While we had a way to protect the data in transit for a while now with TLS and end-to-end encryption, but also data storage encryption (mostly using a KMS or the TPM-based application such as bitlocker), securing runtime execution was never a simple process.
Protecting runtime execution is always a hustle. It's a combination of code coverage, dynamic analysis, virtualization and encryption. In a normal architecture, when we own the hardware we are working on (or trust it for that matter), it is acceptable to employ the well established protections, by hardening known operating systems, applying isolation and so on. However, with other use-cases, from multi-party computation to cloud computing (if we suppose that there is a trust constraint that is not satisfied), is it crucial to be able to know exactly what is inside the remote server, that it is isolated and running the right computation that we expect.
In a nutshell, Confidential Computing is a Privacy-enhancing Technology for protecting data in use. Combined with added network and storage encryption, it also protects data at rest (through Sealing) and data in transit (TLS connection attested with Remote attestation).
Trusted Computing ​
Before talking about Confidential Computing, let's review trusted computing first.
Largely initialized and developed by the Trusting Computing Group, Truted Platform Modules (famously known as TPMs) are the backbone of trusted computing.
One thing to note is that trusted computing is different from Confidential Computing.
TPMs ​
TPMs can be defined as secure processors. While they don't have a isolated and protected environment to launch applications such as TEEs, they can be used to verify the integrity of the platform, encrypt disk, manage secret keys, etc...
Why include TPMs in a Confidential Computing guide ​
Some TEEs (e.g. AMD SEV-SNP, TDX) can use vTPMs (virtual TPMs - explained on the TPMs section) for remote attestation and runtime measurements.

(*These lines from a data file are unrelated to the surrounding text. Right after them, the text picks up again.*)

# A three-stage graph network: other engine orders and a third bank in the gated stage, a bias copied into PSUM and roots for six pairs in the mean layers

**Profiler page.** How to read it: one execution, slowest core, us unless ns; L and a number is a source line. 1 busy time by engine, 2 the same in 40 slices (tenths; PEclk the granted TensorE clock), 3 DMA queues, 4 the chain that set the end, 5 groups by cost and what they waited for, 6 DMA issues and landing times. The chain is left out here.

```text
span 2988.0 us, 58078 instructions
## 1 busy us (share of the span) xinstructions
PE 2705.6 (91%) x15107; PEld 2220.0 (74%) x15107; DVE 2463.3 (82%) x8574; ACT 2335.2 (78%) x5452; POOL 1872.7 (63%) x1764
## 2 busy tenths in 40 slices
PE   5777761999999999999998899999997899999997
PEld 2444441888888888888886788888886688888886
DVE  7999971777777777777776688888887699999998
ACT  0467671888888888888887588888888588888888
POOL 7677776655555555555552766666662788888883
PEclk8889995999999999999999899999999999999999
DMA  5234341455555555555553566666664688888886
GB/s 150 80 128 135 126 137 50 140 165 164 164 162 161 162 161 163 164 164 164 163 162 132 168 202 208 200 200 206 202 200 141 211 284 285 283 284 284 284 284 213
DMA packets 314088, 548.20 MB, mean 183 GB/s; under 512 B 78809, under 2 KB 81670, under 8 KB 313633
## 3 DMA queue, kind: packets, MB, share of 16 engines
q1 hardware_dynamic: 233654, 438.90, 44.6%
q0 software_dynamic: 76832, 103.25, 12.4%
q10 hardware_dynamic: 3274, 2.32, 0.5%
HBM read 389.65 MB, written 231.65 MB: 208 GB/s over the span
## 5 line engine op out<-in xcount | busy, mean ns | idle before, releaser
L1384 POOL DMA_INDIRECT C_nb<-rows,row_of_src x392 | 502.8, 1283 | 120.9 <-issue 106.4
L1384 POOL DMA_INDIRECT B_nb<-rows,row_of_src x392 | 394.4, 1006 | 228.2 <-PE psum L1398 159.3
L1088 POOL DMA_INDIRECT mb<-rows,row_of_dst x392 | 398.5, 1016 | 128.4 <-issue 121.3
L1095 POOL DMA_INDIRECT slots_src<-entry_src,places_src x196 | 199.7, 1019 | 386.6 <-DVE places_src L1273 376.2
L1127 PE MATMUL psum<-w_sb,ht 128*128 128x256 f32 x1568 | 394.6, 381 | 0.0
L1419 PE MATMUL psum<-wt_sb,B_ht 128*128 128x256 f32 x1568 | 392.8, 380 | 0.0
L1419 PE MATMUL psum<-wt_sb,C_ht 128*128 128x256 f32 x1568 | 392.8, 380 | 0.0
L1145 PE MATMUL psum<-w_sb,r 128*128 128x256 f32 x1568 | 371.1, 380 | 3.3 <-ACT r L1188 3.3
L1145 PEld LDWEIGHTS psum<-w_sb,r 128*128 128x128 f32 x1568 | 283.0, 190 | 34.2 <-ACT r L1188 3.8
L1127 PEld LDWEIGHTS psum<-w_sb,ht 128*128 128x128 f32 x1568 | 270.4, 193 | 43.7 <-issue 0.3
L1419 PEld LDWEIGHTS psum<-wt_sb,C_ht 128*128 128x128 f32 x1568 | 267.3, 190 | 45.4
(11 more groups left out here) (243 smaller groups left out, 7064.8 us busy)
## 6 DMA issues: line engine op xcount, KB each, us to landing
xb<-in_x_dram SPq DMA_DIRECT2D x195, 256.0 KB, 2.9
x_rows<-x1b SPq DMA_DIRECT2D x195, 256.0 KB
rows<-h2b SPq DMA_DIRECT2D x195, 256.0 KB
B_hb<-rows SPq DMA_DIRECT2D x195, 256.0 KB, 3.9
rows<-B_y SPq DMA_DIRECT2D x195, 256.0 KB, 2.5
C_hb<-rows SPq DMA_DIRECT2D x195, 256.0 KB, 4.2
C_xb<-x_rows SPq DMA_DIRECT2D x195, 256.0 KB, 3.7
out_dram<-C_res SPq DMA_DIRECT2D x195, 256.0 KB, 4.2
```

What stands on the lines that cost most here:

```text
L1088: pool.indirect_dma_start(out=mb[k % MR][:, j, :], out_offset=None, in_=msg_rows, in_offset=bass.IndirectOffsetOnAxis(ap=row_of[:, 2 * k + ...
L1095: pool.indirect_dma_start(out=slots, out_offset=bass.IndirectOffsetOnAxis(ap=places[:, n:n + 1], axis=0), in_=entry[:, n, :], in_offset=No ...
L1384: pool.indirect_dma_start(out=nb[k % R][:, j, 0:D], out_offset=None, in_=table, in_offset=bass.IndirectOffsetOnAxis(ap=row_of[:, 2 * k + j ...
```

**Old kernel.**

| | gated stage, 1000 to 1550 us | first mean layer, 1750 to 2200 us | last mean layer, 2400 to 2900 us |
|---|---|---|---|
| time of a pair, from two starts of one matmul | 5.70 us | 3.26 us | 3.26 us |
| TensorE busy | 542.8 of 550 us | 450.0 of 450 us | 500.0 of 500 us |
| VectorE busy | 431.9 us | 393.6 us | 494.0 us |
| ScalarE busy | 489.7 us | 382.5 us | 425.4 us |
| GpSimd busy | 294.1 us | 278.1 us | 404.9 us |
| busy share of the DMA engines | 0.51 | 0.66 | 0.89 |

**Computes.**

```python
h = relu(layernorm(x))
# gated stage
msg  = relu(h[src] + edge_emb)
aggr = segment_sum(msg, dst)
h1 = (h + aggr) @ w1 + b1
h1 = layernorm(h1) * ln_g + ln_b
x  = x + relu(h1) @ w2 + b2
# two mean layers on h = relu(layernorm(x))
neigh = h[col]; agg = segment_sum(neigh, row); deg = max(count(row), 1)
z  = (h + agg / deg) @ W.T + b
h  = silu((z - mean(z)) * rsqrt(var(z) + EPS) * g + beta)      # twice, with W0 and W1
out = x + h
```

Trusted Execution Environments (TEEs) ​
Trusted Execution Environments (TEEs), sometimes referred to as enclaves, are special environments that physically or virtually isolated, and where the runtime execution is encrypted (which means that the memory layout could be encrypted and not readable by the host even at a higher ring privileges).
The notion of Trusted Computing Base (TCB) ​
The Truted Computing Base (TCB) defines the components that needs to be defined as trusted. It is a security design requirement.
As an example, for an application in a normal environment, the TCB includes the hardware, firmware, hypervisor, operating system, devices, software... and then the application itself.
The TCB for TEEs is by design reduced to the minimal possible. SGX for example, the TCB will be the hardware and the enclave itself.
Types of TEEs implementations ​
There is multiple TEEs implementations.
Intel has two different ones SGX (hardware-based protection) and TDX (Virtualized). AMD, only has a virtualized implementation (similar to TDX) called AMD SEV-SNP. ARM also has ARM CCA which is related to ARM TrustZone protection.
There is other TEEs implementations by IBM, RISC-V and others which will not be discussed here (at least for now).